According to one of the Commission spokespersons, with this regulation they aim to regulate the digital market and fill the gaps left by other previous legislation in order to, in the words of the spokesperson, protect the citizens from misusage of their data from private or public bodies. This is yet another example of Brussels trying to take over competences from the States, which have the means to regulate this issue in their own manner and with measures that would fit their situation better than with a one-size-fits-all regulation.

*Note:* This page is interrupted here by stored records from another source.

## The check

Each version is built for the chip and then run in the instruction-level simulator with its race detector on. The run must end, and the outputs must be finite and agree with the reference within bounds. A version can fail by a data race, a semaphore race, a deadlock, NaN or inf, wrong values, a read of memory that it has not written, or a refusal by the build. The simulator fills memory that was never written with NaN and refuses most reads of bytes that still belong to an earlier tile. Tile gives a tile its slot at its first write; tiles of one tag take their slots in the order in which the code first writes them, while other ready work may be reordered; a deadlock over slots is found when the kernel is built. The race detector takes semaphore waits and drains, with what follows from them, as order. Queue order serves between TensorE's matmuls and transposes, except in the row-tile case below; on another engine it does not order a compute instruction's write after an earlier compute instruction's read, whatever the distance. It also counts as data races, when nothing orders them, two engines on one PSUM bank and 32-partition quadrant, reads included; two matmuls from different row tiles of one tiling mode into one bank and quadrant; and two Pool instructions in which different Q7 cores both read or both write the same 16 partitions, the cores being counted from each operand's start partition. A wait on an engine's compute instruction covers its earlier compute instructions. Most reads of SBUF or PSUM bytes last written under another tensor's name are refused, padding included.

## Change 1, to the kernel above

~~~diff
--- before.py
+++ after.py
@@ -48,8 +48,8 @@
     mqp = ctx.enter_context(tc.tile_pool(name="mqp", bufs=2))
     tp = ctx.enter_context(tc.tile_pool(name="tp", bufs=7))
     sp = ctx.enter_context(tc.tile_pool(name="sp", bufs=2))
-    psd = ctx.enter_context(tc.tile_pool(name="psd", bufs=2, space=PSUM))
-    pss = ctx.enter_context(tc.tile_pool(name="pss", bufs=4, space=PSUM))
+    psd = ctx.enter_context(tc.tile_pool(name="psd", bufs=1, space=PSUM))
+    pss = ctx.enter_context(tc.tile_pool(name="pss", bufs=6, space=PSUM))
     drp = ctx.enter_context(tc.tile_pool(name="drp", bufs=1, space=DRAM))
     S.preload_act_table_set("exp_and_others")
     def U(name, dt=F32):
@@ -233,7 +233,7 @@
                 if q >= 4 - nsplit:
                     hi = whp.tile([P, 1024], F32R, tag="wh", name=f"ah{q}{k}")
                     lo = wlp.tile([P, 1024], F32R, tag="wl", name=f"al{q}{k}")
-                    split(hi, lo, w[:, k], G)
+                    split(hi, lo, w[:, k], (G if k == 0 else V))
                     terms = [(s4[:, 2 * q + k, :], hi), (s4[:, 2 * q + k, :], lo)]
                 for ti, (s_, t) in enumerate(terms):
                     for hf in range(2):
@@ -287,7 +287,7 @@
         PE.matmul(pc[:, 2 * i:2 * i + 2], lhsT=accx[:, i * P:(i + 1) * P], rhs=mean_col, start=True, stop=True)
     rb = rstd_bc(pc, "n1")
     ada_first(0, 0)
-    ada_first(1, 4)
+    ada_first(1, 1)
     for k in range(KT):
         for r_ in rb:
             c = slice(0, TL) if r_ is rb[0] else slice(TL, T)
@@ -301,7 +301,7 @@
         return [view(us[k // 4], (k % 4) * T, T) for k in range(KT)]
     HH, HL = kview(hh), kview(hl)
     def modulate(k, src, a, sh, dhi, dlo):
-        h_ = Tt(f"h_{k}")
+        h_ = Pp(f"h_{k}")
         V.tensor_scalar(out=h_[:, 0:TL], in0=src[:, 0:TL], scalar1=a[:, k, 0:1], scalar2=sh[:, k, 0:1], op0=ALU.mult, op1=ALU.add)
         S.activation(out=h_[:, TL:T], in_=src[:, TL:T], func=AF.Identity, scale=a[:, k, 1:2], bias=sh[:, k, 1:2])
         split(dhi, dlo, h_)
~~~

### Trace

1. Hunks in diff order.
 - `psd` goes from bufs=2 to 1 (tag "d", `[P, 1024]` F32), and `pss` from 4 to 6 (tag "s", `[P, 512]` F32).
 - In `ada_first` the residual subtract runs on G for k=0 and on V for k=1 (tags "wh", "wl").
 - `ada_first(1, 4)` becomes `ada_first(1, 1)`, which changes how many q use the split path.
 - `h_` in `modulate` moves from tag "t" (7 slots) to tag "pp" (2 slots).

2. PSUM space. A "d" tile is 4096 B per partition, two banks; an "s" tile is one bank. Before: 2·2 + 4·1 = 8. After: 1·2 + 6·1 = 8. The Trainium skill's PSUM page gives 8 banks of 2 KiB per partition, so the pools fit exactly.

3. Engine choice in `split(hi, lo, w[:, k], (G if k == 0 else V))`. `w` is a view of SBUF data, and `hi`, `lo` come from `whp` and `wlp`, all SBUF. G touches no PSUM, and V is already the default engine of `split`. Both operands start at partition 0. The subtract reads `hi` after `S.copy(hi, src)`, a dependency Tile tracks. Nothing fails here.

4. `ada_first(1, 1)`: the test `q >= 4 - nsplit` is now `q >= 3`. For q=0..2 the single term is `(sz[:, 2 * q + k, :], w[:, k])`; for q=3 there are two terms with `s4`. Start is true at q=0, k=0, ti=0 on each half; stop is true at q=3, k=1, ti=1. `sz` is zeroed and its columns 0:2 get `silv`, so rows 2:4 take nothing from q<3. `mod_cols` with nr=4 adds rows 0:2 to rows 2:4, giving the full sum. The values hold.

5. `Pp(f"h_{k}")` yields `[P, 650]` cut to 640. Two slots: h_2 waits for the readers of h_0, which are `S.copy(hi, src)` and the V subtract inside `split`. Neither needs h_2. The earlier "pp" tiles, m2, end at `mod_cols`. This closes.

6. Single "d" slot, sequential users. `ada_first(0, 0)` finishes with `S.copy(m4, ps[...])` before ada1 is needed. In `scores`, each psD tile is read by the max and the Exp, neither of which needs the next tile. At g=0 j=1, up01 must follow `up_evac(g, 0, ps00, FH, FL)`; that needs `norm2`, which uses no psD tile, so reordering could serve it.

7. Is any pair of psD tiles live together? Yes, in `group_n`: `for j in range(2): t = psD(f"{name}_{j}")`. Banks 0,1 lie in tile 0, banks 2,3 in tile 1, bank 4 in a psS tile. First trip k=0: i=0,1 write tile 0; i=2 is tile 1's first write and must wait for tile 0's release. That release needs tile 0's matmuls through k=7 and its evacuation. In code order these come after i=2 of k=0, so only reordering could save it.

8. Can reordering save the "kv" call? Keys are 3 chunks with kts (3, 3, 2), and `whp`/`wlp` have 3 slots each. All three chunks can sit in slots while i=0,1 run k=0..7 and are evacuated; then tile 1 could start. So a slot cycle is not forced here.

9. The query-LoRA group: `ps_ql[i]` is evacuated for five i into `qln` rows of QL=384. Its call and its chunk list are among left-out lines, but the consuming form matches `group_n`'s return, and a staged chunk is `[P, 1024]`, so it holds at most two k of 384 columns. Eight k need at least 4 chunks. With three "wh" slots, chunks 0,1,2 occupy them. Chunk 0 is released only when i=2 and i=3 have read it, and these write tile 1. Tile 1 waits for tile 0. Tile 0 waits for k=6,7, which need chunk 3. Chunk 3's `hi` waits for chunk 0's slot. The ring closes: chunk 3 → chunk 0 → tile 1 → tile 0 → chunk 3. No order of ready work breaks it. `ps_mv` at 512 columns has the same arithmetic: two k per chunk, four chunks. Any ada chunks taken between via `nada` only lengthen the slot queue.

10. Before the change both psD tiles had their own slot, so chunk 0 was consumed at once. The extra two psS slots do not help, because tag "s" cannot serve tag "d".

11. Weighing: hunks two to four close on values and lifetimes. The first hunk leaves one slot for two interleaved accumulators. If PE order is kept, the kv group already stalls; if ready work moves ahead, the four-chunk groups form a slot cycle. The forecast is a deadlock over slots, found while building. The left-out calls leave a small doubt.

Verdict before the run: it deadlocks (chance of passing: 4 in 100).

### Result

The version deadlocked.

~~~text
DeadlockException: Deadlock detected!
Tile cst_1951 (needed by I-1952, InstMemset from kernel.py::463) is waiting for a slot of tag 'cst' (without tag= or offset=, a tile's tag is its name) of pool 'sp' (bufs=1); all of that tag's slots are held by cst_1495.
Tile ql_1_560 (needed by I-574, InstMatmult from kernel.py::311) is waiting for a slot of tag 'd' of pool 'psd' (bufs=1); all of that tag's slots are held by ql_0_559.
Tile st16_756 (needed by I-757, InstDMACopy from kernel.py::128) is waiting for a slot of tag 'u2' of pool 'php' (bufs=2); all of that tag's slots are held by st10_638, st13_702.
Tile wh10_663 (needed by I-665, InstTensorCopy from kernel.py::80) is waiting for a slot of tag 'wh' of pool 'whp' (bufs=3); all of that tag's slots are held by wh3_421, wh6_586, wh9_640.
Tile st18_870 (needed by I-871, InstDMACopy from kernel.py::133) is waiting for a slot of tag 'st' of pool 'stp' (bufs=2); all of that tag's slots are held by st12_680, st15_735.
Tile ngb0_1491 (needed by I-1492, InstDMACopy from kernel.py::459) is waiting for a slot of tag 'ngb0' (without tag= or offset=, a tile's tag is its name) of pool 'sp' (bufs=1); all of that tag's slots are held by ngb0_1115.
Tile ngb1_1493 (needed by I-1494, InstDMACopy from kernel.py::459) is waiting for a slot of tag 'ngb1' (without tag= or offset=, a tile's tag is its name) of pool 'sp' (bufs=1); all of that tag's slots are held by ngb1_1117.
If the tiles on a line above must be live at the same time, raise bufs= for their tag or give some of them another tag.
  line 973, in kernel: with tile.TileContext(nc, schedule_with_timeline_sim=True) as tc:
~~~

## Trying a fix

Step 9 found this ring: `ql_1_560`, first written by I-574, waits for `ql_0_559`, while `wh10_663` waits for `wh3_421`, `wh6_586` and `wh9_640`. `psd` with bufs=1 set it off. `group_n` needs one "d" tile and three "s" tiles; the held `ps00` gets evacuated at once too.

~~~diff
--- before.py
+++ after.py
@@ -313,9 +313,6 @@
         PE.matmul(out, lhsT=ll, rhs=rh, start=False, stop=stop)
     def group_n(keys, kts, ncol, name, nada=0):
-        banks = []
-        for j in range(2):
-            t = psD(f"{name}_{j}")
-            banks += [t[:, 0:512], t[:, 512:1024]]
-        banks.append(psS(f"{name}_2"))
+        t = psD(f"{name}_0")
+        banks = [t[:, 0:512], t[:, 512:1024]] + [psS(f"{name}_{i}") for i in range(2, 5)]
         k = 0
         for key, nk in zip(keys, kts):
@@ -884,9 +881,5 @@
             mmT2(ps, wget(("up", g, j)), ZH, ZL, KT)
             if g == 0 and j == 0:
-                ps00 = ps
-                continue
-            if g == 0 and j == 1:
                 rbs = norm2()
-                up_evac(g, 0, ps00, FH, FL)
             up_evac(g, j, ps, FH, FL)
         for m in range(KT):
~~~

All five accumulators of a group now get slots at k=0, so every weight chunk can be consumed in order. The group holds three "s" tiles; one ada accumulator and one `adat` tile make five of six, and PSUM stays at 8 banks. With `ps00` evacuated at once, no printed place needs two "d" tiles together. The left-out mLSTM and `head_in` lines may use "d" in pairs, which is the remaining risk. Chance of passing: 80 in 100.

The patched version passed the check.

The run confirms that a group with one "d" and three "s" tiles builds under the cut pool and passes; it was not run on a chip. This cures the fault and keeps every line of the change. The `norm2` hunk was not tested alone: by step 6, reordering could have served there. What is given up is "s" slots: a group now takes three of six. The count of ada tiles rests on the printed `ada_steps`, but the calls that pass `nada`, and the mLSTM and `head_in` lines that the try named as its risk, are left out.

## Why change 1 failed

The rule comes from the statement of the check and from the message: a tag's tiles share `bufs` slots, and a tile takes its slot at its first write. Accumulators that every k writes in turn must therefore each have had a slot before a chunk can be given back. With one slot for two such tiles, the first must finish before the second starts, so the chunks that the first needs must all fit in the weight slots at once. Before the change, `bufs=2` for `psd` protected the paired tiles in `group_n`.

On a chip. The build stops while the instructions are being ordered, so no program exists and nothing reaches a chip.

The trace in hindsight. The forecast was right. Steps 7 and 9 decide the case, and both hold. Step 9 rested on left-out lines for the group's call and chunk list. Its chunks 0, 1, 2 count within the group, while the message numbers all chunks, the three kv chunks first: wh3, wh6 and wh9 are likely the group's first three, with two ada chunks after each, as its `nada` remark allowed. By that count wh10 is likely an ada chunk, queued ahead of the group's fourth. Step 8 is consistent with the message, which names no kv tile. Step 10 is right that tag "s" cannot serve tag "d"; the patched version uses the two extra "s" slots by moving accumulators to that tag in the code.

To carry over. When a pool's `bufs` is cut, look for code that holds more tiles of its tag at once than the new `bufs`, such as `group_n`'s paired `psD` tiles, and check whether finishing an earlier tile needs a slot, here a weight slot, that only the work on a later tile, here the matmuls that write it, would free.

How is this proposed regulation beneficial for the people? It is not clear. When asked about it, the spokesperson was unable to come up with a concrete answer which gives us another example of the lack of transparency of this institution. Furthermore, in an attempt to get a general idea of the scope of the regulation, two examples of non-personal data were requested to be given by the spokespersons. After ten seconds of silence and hesitation, only one example was provided.
This can only leave the citizens wondering two things: Do they not know what they are actually regulating? Or do they know – but they do not want to mention it?

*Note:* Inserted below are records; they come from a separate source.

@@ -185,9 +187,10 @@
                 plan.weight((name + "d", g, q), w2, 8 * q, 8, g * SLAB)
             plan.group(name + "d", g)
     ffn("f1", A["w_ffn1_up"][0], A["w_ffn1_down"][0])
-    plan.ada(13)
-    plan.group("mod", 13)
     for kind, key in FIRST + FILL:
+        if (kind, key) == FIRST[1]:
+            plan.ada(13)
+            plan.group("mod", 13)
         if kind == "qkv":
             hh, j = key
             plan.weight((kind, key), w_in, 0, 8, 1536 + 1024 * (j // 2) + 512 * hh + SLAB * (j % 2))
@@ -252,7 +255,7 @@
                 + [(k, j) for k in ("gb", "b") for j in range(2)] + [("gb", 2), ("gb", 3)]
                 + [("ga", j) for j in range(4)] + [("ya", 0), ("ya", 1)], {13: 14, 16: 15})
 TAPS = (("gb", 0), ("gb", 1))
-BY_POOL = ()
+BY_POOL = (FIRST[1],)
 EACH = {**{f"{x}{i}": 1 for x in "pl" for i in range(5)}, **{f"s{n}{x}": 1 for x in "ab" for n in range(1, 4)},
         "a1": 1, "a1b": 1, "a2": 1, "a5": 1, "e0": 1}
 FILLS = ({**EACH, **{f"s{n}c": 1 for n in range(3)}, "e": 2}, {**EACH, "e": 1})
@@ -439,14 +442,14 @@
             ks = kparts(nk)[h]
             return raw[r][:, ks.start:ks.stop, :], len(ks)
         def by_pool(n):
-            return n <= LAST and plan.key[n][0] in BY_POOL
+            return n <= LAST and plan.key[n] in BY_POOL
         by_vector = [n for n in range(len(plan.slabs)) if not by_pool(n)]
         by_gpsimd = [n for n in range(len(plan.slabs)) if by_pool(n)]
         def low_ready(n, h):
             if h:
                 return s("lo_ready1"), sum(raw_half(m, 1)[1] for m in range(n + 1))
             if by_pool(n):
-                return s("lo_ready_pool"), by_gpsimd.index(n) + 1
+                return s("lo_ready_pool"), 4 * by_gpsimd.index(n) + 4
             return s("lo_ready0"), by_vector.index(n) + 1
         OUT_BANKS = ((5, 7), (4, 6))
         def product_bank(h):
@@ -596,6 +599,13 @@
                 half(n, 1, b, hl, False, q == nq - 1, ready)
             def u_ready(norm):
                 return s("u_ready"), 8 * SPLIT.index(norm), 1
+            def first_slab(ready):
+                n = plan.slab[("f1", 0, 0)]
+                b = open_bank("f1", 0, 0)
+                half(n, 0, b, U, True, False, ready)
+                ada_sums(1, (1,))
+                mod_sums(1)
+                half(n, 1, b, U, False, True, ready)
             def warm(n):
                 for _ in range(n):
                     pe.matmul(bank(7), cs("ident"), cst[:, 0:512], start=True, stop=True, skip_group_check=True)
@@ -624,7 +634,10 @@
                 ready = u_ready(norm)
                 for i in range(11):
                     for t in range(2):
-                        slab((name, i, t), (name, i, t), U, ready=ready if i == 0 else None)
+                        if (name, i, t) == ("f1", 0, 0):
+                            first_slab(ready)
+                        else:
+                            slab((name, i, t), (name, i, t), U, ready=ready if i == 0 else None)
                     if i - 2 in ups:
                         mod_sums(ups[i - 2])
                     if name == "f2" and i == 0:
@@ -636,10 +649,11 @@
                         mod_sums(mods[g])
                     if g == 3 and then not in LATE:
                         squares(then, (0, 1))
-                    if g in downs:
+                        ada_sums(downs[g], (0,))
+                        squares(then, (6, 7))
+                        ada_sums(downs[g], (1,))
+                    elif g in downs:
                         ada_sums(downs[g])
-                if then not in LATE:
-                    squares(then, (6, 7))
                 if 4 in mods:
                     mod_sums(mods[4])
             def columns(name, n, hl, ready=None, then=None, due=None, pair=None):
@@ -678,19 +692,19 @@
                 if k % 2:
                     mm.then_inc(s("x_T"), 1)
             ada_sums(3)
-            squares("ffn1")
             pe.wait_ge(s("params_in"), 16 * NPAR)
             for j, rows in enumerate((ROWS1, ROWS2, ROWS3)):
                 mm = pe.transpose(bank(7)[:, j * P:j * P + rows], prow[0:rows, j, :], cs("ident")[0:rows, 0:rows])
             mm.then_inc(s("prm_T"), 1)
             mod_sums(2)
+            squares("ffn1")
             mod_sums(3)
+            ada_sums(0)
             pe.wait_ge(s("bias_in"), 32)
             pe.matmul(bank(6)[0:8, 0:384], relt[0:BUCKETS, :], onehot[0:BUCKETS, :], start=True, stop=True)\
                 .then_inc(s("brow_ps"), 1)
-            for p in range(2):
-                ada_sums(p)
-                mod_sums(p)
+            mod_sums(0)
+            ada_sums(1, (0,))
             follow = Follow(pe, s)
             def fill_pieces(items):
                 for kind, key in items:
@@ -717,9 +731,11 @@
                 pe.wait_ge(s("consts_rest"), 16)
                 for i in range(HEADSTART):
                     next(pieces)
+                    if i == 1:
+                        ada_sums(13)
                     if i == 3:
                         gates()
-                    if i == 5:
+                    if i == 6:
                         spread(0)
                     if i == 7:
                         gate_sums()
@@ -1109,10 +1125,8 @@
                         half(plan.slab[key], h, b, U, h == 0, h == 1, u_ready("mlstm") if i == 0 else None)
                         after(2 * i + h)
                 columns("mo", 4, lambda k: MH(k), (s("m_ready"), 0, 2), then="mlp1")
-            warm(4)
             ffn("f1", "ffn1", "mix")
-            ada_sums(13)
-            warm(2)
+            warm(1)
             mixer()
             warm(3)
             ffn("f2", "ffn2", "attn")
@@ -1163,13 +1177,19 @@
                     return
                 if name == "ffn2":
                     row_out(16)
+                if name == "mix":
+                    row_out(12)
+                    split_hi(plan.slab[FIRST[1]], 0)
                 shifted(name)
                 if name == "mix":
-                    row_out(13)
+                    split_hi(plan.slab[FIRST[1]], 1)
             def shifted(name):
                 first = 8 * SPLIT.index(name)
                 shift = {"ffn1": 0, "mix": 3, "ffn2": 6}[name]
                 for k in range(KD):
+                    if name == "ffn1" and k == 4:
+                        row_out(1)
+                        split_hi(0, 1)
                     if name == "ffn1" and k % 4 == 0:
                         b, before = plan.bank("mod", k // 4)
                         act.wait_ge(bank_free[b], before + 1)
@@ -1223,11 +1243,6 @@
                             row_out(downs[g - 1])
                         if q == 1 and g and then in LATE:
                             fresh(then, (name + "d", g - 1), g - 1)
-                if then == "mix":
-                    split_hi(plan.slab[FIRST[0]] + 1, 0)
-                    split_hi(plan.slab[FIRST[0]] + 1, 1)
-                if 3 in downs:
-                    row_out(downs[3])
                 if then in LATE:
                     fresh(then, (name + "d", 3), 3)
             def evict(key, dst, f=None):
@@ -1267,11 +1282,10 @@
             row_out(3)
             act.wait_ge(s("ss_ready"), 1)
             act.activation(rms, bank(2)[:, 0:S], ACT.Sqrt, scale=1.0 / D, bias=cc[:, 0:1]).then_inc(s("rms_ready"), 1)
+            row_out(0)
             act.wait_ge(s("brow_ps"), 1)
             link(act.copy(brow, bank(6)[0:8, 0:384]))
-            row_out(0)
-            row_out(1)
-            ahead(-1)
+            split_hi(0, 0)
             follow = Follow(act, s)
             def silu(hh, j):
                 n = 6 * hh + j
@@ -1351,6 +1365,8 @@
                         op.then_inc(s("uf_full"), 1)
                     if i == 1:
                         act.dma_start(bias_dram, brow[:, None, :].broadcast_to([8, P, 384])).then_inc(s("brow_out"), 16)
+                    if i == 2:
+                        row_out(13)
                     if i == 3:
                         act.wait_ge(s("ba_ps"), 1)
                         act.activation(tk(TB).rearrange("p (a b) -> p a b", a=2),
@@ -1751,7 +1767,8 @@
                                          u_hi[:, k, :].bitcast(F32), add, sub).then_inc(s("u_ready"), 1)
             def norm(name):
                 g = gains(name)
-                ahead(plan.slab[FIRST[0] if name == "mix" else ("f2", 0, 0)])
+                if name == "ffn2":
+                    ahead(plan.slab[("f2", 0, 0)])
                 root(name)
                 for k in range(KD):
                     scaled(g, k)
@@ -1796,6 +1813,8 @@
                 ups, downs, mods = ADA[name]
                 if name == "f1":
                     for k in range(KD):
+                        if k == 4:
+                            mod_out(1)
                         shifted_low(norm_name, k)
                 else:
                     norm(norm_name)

Either way, their image is not coming out very good and they are showing one more time that the Commission thrives in the Brussels bubble, focusing on issues that have already been dealt with and not really listening what the People is really asking for.
Wiebke Stimming for POLITICO
A Work in Progress
This evening, the European Commission held a press conference on the progress on the regulation protecting non-personal data. This regulation is a follow-up to the GDPR (General Data Protection Regulation) and aims to effectively give more consumer protection of so-called non-personal data while also ensuring fair competition. The recent adoption of the GDPR as well as the Copyright directive has sparked a lot of controversy all around the continent. Business interest groups fear that further regulation would not only compromise inter-Union competition, but also make international trade with non-EU partners more difficult. At the same time, civil society interest groups are worried that this new piece of legislation does not go far enough to protect consumers. During the press conference, the Commissioners referred to the “Fundamental right to privacy “as well as “strengthening competitiveness”. When questioned about the specific details, in particular when asked to give examples of non-personal data however, the spokespeople were struggling to provide concrete examples. The ‘clearest’ definition which was provided was that non-personal data was the opposite of personal data. Of course, with the secretive nature of the Commission the question is: are they not willing to be concrete or do they simply not know?
When POLITICO questioned Margrethe Vestager, who is the Commissioner for competitiveness on how this piece of legislation would off-set the any possible disadvantage for small (tech) companies or start-ups, she referred to certain ‘Incentives’ which should enable the smaller companies to compete with the tech giants. Hinting at internal disagreements, seemingly the Commission was unable until now to agree to a concrete proposal, however Vestager suggested that smaller players will benefit more than big players”. This statement is particularly interesting coming from the Commissioner of competition, since it almost seems as if these ‘incentives could go further than just providing equality, rather they could give equity in favour of the smaller, disadvantaged businesses.
Another press conference is scheduled for tomorrow, both to present the final results of the data protection discussion, as well as give an update on the state of affairs of the Schengen information system which will dominate the Commission’s programme for the upcoming debates. So, what is left for us to do is to wait and see how concrete the Commission will get over the course of tomorrow.